Par terre, il y a de la glaise battue et rebattue par le sabot lourd des bovines. Aux murs de torchis rendus beiges par la crasse tricentenaire, les déjections organiques asséchées pullulent de haut en bas couleur marron kaki, et force toiles d’araignées inventent des mezzanines pour l’hiver. Les mouches et les autres insectes y dessinent immobiles des motifs inquiétants. La lumière vient d’une antique fenêtre aux quatre carreaux empoussiérés et d’une ampoule blafarde et maculée suspendue à deux fils rouges. La grosse poutre du plancher au dessus la retient entre deux clous tordus. L’interrupteur en porcelaine blanche est fixé sur le mur de pierre à droite de la large porte d’entrée voûtée.

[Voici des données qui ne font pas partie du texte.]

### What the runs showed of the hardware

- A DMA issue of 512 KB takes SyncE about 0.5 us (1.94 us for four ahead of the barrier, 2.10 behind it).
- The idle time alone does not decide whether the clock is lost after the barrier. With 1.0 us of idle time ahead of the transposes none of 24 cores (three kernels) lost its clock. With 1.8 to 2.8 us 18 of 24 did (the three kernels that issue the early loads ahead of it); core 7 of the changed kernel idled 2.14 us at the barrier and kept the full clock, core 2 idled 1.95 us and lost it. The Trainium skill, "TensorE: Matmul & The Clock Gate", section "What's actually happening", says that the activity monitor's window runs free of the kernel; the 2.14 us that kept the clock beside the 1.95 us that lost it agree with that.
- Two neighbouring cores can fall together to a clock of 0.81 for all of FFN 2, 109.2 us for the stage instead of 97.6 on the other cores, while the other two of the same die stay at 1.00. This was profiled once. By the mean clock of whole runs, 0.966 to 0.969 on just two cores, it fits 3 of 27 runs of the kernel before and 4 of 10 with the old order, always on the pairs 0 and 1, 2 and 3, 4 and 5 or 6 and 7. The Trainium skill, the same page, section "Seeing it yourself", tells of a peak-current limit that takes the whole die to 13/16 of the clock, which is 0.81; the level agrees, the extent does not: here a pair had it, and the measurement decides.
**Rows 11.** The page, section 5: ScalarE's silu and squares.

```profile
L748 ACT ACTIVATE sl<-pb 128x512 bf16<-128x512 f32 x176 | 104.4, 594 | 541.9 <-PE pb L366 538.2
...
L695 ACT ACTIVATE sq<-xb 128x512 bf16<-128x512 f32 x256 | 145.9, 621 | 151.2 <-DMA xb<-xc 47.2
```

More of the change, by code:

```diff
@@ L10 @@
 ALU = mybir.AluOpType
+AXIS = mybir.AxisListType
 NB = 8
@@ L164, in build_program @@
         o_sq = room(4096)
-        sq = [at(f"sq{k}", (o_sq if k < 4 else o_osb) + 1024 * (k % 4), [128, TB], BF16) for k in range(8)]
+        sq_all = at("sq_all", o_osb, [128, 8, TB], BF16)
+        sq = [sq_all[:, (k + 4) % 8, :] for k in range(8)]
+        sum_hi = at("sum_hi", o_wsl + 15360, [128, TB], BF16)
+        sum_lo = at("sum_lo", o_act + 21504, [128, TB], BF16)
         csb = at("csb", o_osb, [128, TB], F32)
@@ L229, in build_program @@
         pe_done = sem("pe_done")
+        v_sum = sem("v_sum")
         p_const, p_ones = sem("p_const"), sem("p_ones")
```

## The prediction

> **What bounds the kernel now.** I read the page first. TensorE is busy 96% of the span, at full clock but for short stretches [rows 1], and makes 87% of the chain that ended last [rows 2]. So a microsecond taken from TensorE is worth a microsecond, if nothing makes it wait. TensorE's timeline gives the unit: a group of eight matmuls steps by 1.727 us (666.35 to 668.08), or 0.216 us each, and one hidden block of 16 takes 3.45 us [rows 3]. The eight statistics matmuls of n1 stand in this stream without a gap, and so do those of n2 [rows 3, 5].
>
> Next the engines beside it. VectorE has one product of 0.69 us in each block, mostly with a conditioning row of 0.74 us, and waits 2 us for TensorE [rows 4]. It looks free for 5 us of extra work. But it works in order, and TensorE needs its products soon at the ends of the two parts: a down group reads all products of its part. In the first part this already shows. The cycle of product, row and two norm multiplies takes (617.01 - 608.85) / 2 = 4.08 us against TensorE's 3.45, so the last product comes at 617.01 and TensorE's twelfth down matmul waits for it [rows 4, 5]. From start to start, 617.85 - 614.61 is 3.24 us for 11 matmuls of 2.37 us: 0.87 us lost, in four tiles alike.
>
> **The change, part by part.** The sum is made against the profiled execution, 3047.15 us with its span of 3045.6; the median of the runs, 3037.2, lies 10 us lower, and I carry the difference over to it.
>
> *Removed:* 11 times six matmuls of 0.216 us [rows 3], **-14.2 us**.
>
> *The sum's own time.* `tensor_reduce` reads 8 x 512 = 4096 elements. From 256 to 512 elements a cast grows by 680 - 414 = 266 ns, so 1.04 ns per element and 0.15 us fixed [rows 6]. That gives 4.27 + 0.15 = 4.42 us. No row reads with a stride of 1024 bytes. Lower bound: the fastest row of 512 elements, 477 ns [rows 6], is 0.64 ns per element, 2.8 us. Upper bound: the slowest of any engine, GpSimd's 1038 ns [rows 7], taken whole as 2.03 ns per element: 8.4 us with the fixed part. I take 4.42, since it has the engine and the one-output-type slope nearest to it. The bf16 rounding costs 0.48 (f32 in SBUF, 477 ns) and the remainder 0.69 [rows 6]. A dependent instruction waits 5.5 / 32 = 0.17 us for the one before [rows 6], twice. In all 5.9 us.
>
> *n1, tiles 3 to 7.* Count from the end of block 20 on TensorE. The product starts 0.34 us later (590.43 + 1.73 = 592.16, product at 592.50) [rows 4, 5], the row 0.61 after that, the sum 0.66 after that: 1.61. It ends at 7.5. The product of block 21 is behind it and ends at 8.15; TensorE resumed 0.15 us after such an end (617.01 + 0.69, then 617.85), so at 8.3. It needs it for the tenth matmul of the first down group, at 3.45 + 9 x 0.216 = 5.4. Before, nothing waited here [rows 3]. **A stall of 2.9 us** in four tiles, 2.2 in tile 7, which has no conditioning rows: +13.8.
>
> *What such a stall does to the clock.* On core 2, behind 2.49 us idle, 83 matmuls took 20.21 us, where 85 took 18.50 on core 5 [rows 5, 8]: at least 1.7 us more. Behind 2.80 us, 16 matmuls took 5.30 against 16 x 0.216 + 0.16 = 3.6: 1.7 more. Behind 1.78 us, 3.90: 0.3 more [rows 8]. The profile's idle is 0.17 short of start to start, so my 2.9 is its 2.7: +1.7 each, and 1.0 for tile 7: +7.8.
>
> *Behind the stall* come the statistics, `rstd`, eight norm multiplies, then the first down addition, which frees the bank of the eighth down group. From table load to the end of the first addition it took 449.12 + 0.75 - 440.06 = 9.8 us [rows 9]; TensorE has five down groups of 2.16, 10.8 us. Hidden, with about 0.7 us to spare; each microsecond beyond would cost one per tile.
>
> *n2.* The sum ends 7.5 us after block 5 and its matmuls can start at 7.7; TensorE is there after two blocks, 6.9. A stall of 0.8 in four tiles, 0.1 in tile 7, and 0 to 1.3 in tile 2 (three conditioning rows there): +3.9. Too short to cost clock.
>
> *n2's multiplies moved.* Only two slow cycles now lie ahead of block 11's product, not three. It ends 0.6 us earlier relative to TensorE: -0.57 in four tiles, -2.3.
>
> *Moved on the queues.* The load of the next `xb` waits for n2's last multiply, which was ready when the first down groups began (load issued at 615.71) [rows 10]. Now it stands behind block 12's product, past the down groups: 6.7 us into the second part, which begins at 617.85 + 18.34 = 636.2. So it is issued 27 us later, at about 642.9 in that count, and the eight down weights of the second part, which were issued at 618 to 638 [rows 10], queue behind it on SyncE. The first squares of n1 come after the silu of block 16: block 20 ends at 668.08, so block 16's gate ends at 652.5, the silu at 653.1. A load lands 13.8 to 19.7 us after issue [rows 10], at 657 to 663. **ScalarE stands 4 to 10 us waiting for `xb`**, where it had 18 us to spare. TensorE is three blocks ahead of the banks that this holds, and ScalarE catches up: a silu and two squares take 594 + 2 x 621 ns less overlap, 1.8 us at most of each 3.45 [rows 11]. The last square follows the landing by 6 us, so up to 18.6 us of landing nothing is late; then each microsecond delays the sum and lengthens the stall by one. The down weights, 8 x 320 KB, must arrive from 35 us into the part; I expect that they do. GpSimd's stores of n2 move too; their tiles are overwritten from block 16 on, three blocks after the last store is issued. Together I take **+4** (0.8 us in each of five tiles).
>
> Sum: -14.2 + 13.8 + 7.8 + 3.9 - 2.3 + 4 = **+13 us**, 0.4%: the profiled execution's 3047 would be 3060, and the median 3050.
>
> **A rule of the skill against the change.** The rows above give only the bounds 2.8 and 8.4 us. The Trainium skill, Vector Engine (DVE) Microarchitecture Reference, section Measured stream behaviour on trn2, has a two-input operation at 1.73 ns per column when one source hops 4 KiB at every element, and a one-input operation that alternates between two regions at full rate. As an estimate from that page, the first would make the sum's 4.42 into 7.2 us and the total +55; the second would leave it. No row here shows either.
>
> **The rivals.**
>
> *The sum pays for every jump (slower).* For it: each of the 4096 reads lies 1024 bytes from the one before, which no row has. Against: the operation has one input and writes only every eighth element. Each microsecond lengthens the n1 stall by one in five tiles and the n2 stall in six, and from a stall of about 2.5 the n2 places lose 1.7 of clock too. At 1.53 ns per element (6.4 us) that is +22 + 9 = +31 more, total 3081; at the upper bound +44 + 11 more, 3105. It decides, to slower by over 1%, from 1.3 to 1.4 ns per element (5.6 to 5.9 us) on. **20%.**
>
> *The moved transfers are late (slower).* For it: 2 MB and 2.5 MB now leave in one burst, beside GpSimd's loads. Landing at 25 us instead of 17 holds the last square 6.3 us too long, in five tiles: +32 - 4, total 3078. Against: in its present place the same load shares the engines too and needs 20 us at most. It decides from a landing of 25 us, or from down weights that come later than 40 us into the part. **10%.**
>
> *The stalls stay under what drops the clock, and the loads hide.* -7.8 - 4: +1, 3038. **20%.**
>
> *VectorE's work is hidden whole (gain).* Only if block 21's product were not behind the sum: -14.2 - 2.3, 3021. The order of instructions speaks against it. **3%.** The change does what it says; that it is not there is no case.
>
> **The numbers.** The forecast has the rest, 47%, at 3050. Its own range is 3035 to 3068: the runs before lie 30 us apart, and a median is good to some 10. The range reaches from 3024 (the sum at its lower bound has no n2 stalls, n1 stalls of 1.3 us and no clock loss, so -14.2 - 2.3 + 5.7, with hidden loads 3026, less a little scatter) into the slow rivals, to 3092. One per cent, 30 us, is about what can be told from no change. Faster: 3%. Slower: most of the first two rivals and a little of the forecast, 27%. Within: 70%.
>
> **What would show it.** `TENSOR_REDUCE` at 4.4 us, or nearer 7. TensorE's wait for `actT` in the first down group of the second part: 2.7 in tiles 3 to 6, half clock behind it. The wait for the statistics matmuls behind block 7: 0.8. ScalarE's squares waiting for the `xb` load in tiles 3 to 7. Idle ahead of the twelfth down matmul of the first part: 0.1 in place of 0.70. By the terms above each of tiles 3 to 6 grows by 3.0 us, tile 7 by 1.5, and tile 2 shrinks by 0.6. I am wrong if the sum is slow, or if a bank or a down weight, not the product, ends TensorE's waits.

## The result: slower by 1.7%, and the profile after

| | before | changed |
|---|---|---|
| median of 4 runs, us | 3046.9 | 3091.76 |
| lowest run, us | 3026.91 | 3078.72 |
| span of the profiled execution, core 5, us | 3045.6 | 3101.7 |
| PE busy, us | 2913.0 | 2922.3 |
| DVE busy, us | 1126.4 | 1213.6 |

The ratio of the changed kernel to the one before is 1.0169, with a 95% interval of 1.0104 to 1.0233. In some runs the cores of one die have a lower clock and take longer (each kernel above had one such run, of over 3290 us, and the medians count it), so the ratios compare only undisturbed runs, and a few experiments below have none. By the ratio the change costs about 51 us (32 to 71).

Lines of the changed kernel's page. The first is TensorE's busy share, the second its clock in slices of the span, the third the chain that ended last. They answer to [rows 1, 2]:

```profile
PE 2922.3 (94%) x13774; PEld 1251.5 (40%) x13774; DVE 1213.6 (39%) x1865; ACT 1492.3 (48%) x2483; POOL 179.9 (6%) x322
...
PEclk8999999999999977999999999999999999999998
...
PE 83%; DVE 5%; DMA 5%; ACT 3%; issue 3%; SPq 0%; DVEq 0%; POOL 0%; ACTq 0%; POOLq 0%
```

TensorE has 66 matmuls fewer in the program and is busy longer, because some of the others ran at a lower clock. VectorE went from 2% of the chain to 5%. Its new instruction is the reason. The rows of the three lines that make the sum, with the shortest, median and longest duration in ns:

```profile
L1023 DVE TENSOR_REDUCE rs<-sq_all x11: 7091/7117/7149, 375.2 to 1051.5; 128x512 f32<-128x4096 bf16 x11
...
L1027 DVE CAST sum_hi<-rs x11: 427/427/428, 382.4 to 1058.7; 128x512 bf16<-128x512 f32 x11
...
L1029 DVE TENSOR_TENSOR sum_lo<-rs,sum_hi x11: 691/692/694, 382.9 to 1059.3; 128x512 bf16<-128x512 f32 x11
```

Les fils ne sont pas isolés, ils sont plaqués et amarrés où ils peuvent autour de clous en U. Au beau milieu serrées comme des sardines, quatre vaches indolentes, une grosse chaîne pesante autour du cou, elles ont toutes un prénom. C’est l’heure de la traite. Elles attendent en remuant leur vigoureuse queue chasse-bestioles. Elles mâchent un peu de foin dans leur mangeoire devant leur tête énÔrrr…me vue de près. Leur grand œil latéral nous surveille. Leurs cornes sont tranquilles. Elles nous connaissent. elles sont craintives. Auprès d’elles, on fait les fier.e.s à bras. On aime aussi les conduire et raccompagner au pré avec un chien et une baguette anti-fauche entre les pieds de vigne. Parfois l’herbe des sentiers ne leur suffit plus. Ce sont des gourmettes chapardeuses. Gare au voisin ! Les murs sont pour elles une prison à la mauvaise saison. La suave odeur du lait au pis nous monte à la bouche. Mais il faut le filtrer. Attendre comme elles l’ont fait. Ici on se sépare des veaux. C’est toujours déchirant. Ne pas confondre vaches laitières et vaches allaitantes, ce n’est pas le même métier ! Les vaches à viande c’est encore autre chose. Et on déteste le vétérinaire inséminateur avec ses manières cruelles. Il fait parfois gicler du sang sur les bêtes et les sabots. Nos copines meuglent d’effroi. On oublie avant qu’il recommence. Et il se fait payer cher en plus. Georgette rouspète. Elle aime bien les petits veaux elle aussi. Lucien est plus dur. C’est le boulot qui veut çà , dit-il …Il se moque de nous avec sa voix rocailleuse. On l’évite.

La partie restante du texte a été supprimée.